Pitches are a hot topic in India. After every day’s play cricketers are, without fail, asked for their assessment of 22 yards of baked and rolled soil by a local reporter. In Visakhapatnam one such innocuous query was met with a particularly spiky response from Ashwin, hinting it has been something of a raw nerve for the off-spinner.

“Honestly one day I would like to walk into a press conference and stop answering questions on the pitch because that’s as good an Indian pitch as one can get,” Ashwin bristled, when simply asked for his reading of it. “I don’t know why these jibes come back at us. Honestly it looks like a jibe. You guys watch the game through the day and the pitch is something you can definitely assess better than we do.”

Such touchiness stemmed back to the 2015 series against South Africa when only once in four Tests did a team post a total of more than 300 as India went on to win 3-0 (four days of rain in Bangalore saw the second Test drawn). These prepared rank turners – including one in Nagpur where no batsman passed 50 - meant Ashwin and his partner in crime, Jadeja, cashed in with 31 and 23 wickets respectively, with averages of 11 and 10, as the touring batsmen found themselves groping like drunks for the light switch. In short, it was not the most gratifying of home victories.

While it helped ease Kohli in during his first year as captain, the ploy led to criticism from the home media and in the lead‑up to the current 13-Test home season, it prompted former internationals such as Sourav Ganguly and Harbhajan Singh to warn against a repeat. The latter feared the policy might “boomerang” against India as in the World Twenty20 in March when New Zealand bowled them out for 79 in the group stage on a low-scoring minefield in Nagpur (again).

However Anil Kumble, India’s head coach, has overseen a rethink in this department since being appointed in July and while England’s batsmen have come up short against the turning ball at crucial times during this series, they can have few complaints about unfair assistance. Ashwin and Jadeja, ably supported by Yadav, have simply shown their class through a relentless accuracy that has evaded their touring equivalents, sending down 109 maidens (including Amit Mishra’s three) to their 43. Jadeja, who keeps pinning Alastair Cook lbw, has bowled 53 of them.
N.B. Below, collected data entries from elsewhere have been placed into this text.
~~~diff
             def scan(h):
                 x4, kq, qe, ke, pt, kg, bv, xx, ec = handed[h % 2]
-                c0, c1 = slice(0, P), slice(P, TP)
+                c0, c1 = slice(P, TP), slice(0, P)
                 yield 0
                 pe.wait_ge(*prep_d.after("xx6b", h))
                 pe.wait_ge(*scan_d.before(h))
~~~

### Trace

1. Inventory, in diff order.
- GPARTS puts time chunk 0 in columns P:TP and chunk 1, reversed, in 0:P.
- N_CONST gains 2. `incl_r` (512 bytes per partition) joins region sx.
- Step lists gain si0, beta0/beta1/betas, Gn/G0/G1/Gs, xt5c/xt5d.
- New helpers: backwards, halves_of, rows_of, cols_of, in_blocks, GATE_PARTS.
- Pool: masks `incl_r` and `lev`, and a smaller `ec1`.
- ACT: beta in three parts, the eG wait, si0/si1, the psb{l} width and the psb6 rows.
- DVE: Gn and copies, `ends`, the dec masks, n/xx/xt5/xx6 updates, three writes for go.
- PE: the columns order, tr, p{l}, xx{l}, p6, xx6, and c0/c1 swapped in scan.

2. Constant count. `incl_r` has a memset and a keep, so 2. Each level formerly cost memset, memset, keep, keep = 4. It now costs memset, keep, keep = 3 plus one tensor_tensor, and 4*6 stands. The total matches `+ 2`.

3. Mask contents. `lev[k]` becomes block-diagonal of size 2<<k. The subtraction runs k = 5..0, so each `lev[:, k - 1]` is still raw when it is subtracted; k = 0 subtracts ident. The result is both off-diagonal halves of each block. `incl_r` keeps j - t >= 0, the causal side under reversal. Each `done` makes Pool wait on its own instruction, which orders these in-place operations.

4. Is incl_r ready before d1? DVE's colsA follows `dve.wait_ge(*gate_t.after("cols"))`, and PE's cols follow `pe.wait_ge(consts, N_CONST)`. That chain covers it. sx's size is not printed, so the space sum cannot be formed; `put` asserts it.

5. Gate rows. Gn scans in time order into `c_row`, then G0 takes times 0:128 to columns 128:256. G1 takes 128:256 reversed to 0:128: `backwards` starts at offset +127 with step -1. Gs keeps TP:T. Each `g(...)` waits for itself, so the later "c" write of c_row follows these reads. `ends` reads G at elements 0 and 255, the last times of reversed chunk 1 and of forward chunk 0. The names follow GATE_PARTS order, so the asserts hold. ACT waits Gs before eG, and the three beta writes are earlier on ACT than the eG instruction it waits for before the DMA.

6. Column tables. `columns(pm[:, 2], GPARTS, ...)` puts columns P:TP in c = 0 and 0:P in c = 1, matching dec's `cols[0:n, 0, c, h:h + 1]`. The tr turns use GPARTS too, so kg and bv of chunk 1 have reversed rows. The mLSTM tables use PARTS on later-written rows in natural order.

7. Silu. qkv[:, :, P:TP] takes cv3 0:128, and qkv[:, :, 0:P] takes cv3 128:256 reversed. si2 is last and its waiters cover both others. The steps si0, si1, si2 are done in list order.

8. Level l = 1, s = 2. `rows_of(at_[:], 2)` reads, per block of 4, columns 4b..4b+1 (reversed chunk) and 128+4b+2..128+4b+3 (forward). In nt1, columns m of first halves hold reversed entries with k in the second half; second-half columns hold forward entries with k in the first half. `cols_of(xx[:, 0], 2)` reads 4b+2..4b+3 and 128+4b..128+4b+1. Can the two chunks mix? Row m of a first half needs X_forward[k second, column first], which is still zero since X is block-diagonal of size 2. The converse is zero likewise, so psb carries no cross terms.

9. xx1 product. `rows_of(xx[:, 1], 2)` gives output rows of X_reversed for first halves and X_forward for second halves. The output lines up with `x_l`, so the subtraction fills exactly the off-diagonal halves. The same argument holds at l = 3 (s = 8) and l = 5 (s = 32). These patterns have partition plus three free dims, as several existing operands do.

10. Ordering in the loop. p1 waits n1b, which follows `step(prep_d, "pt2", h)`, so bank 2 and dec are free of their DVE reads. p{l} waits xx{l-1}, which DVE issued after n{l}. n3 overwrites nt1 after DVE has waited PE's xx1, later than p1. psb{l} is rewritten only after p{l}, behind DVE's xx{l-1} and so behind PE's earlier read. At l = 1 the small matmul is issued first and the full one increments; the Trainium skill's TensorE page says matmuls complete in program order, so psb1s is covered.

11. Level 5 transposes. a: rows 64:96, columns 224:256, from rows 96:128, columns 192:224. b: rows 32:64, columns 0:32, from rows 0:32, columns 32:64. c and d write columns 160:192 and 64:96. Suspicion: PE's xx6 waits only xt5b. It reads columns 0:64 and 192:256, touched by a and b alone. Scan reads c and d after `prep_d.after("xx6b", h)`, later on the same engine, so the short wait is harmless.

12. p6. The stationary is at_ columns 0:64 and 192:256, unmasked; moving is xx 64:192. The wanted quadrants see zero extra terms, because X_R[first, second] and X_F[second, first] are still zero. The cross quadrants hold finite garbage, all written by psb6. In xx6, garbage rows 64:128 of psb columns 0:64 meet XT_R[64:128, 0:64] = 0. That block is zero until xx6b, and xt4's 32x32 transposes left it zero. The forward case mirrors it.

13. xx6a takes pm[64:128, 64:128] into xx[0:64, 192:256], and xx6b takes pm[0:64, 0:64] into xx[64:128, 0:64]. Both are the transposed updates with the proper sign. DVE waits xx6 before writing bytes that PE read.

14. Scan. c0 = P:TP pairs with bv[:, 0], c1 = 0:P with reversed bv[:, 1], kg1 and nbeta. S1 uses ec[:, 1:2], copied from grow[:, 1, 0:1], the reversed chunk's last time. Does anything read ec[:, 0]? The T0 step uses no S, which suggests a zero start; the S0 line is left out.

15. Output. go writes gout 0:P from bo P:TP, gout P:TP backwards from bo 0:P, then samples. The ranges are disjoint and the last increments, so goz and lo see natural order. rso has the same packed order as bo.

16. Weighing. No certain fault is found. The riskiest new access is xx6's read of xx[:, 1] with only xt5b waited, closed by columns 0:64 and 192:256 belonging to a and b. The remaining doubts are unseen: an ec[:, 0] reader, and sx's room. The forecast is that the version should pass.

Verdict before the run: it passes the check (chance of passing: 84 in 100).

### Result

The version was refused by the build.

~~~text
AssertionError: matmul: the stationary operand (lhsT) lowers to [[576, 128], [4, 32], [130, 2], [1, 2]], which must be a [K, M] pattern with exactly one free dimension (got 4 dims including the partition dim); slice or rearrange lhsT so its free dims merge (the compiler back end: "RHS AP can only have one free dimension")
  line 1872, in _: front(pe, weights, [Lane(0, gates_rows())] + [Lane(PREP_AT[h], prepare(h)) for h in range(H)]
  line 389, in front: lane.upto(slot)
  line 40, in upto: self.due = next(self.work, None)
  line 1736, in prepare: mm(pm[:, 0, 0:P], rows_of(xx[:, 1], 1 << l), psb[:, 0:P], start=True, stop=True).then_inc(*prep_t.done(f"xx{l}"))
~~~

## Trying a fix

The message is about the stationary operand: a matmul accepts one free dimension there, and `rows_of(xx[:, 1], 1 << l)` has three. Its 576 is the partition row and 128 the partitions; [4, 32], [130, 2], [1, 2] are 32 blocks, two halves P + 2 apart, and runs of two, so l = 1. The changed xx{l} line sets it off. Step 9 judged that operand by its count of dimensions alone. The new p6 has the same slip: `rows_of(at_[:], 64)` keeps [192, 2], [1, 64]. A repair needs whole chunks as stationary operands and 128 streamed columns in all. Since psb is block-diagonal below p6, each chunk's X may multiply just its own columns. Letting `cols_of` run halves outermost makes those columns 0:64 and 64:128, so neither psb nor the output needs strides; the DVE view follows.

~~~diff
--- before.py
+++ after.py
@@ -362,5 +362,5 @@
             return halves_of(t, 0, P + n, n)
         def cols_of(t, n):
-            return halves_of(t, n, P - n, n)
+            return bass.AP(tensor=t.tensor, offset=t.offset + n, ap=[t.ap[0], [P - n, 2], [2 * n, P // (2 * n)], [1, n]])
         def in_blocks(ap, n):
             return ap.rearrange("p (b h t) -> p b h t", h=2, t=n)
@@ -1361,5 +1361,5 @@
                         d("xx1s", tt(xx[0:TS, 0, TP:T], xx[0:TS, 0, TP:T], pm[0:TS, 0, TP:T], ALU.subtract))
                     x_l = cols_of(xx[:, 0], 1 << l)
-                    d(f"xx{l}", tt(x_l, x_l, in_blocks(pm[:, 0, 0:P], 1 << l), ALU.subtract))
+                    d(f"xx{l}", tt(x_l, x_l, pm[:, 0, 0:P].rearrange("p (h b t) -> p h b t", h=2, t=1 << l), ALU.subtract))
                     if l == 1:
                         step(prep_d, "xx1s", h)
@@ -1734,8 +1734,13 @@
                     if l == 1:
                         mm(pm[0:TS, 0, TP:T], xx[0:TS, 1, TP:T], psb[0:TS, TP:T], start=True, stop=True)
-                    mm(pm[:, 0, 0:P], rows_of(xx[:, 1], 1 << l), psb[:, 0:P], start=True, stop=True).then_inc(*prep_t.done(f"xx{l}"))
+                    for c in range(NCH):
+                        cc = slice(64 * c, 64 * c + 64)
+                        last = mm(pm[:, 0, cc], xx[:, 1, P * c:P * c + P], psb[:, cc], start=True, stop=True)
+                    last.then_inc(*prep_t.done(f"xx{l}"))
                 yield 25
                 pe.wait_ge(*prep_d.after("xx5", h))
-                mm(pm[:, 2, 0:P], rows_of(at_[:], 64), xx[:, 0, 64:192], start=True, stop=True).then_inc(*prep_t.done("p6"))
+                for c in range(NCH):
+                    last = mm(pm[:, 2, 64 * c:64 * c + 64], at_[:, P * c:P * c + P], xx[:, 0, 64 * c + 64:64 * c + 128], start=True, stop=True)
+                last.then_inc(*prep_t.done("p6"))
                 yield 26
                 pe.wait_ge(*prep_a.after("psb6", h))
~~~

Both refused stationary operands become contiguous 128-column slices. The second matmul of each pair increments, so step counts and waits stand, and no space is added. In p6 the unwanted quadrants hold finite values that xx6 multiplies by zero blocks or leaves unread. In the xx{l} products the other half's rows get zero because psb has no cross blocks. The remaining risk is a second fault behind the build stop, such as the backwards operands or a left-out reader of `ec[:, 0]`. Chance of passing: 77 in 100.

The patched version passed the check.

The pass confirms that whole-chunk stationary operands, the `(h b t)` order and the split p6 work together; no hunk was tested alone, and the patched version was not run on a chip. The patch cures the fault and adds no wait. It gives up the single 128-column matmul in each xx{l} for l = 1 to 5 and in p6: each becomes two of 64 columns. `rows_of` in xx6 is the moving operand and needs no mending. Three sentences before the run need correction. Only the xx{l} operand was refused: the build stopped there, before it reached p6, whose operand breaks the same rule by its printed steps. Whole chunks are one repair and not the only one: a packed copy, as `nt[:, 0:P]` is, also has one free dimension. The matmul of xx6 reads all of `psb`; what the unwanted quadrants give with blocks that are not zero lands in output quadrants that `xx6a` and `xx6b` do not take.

Ashwin is the main man, however, and lived up to his status as the world’s No1 bowler – a tag that some previously doubted he deserved. His cocktail‑shaking brand of twiddlers must be recognised for its mastery since he has 27 wickets from four Tests and now has more five-wicket hauls than Kapil Dev (23), with just Harbhajan (25) and Kumble (35) ahead of him. On the final day in Mumbai, his bamboozlement of Jonny Bairstow with the carom ball was worthy of any superlatives that used to greet Shane Warne’s best deliveries.

The challenge now for India, if Kohli’s prediction is to come true, is to take their form out of the subcontinent. A glance at the future tour programme, however, shows this will not come until early 2018 when they tour South Africa. It means they look primed to continue their dominance but, at home, this now means doing things the right way.